The monthly admissions over the study period suggest an overall decrease of the number of cases over time. In the survey of peripheral hospitals and care units there was no indication of a change in their referral practices over time. Changes in case ascertainment and management are therefore unlikely to have substantially contributed to the improved survival noted with INTEON. However, many hospitals indicated that the number of paraquat cases had decreased. This change may relate to shifts in the general pattern of self-harm incidents, but it is also possible that fewer patients ingesting the INTEON formulation were seeking health care.

For those patients who did not survive, there was an increase in time to death for INTEON compared to the standard formulation. This difference may become important when trying to achieve improvements in the treatment of paraquat poisoning, as it may allow more time for new or existing therapies to become effective. Our data show that in Sri Lanka self-harm patients reach hospital reasonably quickly (nearly 60% are treated within 4 h), so improved treatment of poisoning cases in addition to the INTEON formulation could have a further positive effect on survival.

While our finding of improved survival of patients in the INTEON group is encouraging the data also show that the beneficial effect of the formulation is limited by the amount of product ingested, since this was the single most important predictor of survival in both groups. It is therefore apparent that formulation changes in themselves will not be sufficient to comprehensively address the problem of mortality from self-harm with paraquat.

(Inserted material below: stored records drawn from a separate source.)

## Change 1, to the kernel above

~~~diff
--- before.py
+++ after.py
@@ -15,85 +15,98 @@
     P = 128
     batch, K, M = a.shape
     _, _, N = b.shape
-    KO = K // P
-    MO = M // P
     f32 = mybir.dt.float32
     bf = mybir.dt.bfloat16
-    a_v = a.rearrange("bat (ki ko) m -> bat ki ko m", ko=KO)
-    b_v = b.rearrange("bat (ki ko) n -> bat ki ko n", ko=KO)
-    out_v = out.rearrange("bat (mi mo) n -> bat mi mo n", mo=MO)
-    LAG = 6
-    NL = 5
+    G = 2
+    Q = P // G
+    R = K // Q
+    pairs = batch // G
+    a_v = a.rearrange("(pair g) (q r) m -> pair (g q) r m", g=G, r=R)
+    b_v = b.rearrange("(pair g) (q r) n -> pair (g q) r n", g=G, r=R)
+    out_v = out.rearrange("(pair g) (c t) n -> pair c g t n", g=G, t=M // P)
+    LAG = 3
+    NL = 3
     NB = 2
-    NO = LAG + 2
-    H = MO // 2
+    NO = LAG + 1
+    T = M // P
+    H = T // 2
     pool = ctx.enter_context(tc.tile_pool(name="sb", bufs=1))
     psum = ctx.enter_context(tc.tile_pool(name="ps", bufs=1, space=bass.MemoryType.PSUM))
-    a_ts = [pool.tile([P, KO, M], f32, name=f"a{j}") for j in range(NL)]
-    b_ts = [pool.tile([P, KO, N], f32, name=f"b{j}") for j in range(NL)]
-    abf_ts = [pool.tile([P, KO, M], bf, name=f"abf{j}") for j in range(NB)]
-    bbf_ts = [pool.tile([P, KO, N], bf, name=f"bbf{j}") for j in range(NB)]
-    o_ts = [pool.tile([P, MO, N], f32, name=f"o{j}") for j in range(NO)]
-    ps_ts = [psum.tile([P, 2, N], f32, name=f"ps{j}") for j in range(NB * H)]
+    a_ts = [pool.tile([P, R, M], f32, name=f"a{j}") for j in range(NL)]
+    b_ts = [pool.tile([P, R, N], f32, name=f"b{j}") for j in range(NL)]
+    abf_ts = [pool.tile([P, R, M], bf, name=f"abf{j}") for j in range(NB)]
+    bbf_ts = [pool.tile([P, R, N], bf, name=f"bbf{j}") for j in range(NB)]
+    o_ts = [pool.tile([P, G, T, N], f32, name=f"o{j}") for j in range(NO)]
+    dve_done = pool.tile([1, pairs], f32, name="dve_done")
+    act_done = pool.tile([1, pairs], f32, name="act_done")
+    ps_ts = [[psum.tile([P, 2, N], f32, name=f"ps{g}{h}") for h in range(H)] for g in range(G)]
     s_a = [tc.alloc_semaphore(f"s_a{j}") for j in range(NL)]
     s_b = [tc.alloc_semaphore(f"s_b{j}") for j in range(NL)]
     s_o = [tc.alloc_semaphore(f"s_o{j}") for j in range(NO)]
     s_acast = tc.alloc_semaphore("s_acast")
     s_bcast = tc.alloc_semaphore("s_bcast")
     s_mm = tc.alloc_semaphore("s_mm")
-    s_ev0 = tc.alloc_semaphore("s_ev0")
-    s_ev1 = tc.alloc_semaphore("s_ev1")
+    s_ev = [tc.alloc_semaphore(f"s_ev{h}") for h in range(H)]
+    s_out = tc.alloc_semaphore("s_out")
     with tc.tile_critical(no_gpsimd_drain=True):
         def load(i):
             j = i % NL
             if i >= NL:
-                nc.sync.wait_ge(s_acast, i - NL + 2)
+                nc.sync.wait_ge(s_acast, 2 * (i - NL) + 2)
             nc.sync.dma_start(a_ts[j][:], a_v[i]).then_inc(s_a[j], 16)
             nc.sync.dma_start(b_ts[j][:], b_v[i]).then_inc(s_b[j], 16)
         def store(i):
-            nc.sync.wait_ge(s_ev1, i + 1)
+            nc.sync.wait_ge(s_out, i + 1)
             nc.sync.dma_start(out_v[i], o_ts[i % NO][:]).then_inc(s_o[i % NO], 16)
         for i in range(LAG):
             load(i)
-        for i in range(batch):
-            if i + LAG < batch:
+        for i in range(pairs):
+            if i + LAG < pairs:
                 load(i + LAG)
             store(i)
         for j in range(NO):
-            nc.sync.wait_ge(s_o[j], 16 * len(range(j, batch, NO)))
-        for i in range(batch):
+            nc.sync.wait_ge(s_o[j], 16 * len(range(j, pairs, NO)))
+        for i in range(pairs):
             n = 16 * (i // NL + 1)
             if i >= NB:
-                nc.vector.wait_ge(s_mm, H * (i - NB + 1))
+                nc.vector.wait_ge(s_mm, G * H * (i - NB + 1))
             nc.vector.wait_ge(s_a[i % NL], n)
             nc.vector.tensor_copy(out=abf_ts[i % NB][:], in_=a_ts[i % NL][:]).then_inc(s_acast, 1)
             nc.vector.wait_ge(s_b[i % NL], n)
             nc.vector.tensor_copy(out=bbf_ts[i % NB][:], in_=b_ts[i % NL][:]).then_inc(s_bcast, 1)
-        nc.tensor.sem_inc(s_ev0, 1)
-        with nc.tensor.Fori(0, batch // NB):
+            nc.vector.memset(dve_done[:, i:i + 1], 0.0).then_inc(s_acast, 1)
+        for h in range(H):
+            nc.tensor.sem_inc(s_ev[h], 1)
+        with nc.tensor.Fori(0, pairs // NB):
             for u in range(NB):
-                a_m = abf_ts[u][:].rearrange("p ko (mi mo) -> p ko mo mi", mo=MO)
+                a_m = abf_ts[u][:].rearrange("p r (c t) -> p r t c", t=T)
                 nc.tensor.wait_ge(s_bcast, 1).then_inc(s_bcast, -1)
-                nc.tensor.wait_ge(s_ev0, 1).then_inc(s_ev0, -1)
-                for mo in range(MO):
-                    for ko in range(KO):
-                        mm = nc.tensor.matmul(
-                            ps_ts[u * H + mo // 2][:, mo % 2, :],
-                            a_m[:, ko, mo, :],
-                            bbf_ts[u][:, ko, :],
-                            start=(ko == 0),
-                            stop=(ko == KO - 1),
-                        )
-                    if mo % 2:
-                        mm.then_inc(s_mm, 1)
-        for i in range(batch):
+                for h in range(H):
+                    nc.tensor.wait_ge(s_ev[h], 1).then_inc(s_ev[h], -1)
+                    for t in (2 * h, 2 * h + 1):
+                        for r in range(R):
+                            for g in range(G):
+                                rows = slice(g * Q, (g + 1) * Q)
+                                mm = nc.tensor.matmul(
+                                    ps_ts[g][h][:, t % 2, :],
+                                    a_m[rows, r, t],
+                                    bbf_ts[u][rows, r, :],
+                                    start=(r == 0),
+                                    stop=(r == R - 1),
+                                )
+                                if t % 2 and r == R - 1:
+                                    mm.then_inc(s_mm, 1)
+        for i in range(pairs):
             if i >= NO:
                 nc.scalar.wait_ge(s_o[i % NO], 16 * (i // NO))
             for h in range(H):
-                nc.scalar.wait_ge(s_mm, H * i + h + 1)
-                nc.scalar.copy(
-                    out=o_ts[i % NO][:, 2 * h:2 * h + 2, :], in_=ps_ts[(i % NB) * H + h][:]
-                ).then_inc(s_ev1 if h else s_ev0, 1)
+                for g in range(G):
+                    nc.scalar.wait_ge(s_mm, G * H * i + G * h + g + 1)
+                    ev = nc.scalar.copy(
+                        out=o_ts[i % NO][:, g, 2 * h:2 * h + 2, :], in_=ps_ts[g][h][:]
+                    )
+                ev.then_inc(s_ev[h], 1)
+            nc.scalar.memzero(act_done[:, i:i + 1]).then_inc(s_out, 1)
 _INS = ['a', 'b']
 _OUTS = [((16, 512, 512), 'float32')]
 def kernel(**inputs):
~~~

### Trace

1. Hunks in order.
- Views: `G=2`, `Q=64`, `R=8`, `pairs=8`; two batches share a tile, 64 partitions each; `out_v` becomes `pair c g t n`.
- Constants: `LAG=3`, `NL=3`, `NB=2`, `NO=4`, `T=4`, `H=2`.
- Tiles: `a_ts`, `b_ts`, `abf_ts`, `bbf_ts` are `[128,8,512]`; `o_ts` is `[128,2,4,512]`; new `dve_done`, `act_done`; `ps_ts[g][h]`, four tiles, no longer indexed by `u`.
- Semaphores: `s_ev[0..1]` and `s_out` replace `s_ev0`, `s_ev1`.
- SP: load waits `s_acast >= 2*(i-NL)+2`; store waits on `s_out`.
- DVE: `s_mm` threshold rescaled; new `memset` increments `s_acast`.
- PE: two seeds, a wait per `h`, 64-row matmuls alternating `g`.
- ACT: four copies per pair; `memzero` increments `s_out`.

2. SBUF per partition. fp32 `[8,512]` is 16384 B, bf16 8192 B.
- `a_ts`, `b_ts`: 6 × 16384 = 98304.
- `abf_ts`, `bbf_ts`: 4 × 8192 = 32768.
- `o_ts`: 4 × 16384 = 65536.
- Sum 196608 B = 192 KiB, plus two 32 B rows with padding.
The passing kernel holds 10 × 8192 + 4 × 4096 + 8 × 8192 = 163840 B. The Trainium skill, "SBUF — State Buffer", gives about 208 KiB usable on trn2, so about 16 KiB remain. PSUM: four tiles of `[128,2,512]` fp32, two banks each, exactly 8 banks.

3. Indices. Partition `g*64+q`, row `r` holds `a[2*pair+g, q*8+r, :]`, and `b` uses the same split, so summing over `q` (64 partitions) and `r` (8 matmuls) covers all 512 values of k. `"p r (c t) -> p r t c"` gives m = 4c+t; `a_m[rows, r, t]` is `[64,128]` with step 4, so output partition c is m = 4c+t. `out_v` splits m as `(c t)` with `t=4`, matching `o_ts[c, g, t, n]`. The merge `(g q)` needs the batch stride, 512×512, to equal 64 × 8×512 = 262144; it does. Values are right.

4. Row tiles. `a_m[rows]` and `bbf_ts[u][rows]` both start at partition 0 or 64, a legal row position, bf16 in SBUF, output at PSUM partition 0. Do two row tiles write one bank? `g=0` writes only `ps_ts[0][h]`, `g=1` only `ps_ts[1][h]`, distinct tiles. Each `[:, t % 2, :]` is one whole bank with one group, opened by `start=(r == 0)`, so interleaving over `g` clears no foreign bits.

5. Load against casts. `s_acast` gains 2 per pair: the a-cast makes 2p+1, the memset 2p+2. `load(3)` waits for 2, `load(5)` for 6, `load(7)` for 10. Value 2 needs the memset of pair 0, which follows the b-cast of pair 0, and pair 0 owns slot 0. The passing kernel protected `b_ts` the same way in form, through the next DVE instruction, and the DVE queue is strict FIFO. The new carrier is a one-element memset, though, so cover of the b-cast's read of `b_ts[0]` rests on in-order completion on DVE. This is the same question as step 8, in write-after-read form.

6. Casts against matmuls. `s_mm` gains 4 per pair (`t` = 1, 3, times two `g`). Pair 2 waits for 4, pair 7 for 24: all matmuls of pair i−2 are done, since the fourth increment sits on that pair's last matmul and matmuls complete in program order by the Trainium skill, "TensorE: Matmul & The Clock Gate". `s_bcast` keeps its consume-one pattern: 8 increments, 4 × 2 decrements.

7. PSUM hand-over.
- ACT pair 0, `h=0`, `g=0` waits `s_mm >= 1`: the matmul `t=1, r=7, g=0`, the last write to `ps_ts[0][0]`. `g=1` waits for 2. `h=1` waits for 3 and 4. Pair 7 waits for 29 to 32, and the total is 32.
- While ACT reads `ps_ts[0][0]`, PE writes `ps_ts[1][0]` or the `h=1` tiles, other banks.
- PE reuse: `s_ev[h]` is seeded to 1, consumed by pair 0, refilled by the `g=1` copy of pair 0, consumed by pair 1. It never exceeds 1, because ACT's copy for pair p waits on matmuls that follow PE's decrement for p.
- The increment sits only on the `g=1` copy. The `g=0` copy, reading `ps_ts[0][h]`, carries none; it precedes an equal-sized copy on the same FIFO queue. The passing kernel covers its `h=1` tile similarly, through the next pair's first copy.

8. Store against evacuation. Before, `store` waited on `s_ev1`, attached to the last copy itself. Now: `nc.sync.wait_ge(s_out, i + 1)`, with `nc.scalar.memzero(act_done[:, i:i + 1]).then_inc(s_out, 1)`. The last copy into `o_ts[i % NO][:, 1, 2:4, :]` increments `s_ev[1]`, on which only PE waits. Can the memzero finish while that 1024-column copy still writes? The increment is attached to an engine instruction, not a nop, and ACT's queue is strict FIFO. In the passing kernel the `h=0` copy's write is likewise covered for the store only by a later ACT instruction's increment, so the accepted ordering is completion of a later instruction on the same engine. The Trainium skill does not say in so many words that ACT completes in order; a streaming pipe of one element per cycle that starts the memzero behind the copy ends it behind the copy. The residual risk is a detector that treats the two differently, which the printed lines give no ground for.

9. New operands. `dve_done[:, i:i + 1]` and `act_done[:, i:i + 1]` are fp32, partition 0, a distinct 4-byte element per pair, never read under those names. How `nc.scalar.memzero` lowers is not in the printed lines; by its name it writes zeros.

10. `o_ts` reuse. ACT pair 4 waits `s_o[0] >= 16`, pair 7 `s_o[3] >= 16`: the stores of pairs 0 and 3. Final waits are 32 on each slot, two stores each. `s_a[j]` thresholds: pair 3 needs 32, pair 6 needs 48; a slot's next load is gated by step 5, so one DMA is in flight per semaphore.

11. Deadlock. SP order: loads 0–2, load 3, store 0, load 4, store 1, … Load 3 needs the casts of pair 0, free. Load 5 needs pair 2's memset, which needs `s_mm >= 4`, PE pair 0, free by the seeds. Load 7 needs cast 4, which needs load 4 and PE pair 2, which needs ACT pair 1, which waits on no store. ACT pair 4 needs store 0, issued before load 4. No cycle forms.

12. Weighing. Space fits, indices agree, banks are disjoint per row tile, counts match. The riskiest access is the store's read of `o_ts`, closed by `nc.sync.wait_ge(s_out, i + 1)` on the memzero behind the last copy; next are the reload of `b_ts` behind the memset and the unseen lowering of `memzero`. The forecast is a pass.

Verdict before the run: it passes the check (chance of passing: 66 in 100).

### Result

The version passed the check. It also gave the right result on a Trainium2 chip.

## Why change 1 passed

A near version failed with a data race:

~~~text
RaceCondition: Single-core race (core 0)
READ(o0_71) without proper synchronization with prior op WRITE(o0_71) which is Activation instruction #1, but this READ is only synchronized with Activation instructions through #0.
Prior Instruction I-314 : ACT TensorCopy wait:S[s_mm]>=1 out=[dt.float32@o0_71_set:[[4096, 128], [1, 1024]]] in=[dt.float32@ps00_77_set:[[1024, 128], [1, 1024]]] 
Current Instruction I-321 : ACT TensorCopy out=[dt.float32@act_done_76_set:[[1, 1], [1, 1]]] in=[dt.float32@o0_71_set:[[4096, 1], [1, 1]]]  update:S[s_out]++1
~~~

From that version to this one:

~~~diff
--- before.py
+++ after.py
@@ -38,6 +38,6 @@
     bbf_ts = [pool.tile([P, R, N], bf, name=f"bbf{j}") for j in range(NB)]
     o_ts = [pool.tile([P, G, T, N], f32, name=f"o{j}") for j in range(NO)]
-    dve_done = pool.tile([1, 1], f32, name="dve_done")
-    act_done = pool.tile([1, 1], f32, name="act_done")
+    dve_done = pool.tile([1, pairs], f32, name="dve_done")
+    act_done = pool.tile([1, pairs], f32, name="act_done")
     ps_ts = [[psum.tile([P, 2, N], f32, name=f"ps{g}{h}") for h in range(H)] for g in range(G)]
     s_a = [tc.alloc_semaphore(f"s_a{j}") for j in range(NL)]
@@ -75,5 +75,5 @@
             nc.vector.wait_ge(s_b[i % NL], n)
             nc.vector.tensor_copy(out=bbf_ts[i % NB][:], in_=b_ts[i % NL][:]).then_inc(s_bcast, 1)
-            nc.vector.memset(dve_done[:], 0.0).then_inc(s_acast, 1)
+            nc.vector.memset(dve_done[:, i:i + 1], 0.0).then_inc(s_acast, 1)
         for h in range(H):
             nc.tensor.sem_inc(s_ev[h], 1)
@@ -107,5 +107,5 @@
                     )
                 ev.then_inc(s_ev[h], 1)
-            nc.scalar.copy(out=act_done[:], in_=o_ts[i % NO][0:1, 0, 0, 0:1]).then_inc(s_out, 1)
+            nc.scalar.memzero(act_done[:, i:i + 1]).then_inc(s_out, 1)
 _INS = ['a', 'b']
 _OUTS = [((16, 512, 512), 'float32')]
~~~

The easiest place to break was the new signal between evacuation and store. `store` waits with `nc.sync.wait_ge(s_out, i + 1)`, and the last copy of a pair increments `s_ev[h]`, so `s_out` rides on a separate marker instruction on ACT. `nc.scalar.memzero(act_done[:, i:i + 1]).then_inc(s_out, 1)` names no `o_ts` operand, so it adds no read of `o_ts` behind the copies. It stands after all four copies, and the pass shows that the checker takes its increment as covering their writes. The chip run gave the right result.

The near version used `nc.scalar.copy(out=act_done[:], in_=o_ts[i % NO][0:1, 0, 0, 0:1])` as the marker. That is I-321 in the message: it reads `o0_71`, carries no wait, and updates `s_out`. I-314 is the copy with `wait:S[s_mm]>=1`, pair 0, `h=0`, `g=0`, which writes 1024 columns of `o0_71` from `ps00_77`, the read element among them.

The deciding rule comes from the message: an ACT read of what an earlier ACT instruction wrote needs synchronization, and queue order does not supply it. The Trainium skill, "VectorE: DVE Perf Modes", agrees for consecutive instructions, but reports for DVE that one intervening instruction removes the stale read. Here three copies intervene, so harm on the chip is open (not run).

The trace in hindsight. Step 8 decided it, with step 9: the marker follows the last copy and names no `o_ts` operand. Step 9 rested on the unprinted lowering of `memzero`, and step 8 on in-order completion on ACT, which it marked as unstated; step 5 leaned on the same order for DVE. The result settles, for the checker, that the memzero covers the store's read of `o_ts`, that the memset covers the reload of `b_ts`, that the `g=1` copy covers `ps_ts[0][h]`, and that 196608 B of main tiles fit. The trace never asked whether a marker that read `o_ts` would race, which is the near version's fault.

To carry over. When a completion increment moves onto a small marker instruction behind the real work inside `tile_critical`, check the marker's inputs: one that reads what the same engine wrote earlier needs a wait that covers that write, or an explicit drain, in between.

An integrated approach has recently been proposed including generic measures to reduce self-harm incidents, as well as focusing on reducing access, reducing formulation toxicity (e.g., by reducing formulation strength), and improving the treatment of poisoning [26]. However, there are clear tensions between what is desirable from public health, agricultural, and industry perspectives, and this lies at the heart of the controversy over the benefits and risks of paraquat use, in particular in developing countries. A detailed discussion of this subject is beyond the scope of this paper, but can be found elsewhere [2729]. Nevertheless, it is evident that, as long as paraquat and other potentially harmful pesticides continue to be widely used, a comprehensive programme to prevention and management of poisoning is needed. This is why the World Health Organization (WHO) has announced a public health initiative with the overall goal to reduce morbidity and mortality from pesticide poisoning, including improved regulatory policies, epidemiological surveillance, improved medical management and mental health-care, training in the safe handling of pesticides, and community programmes that minimise the risk of intentional and unintentional poisonings [1].

In conclusion, this survey shows that the introduction of a new paraquat formulation with INTEON technology has led to a significant improvement in survival of patients with paraquat poisoning. Our statistical analyses indicate that this effect is due to a real difference between the two formulations. Patients who ingested a lethal amount of the formulation survived longer with INTEON, raising the prospect of more opportunities for treatment. These encouraging results were achieved despite suboptimal homogeneity of the formulation, and future improvements in formulation technology may reduce overall toxicity even further.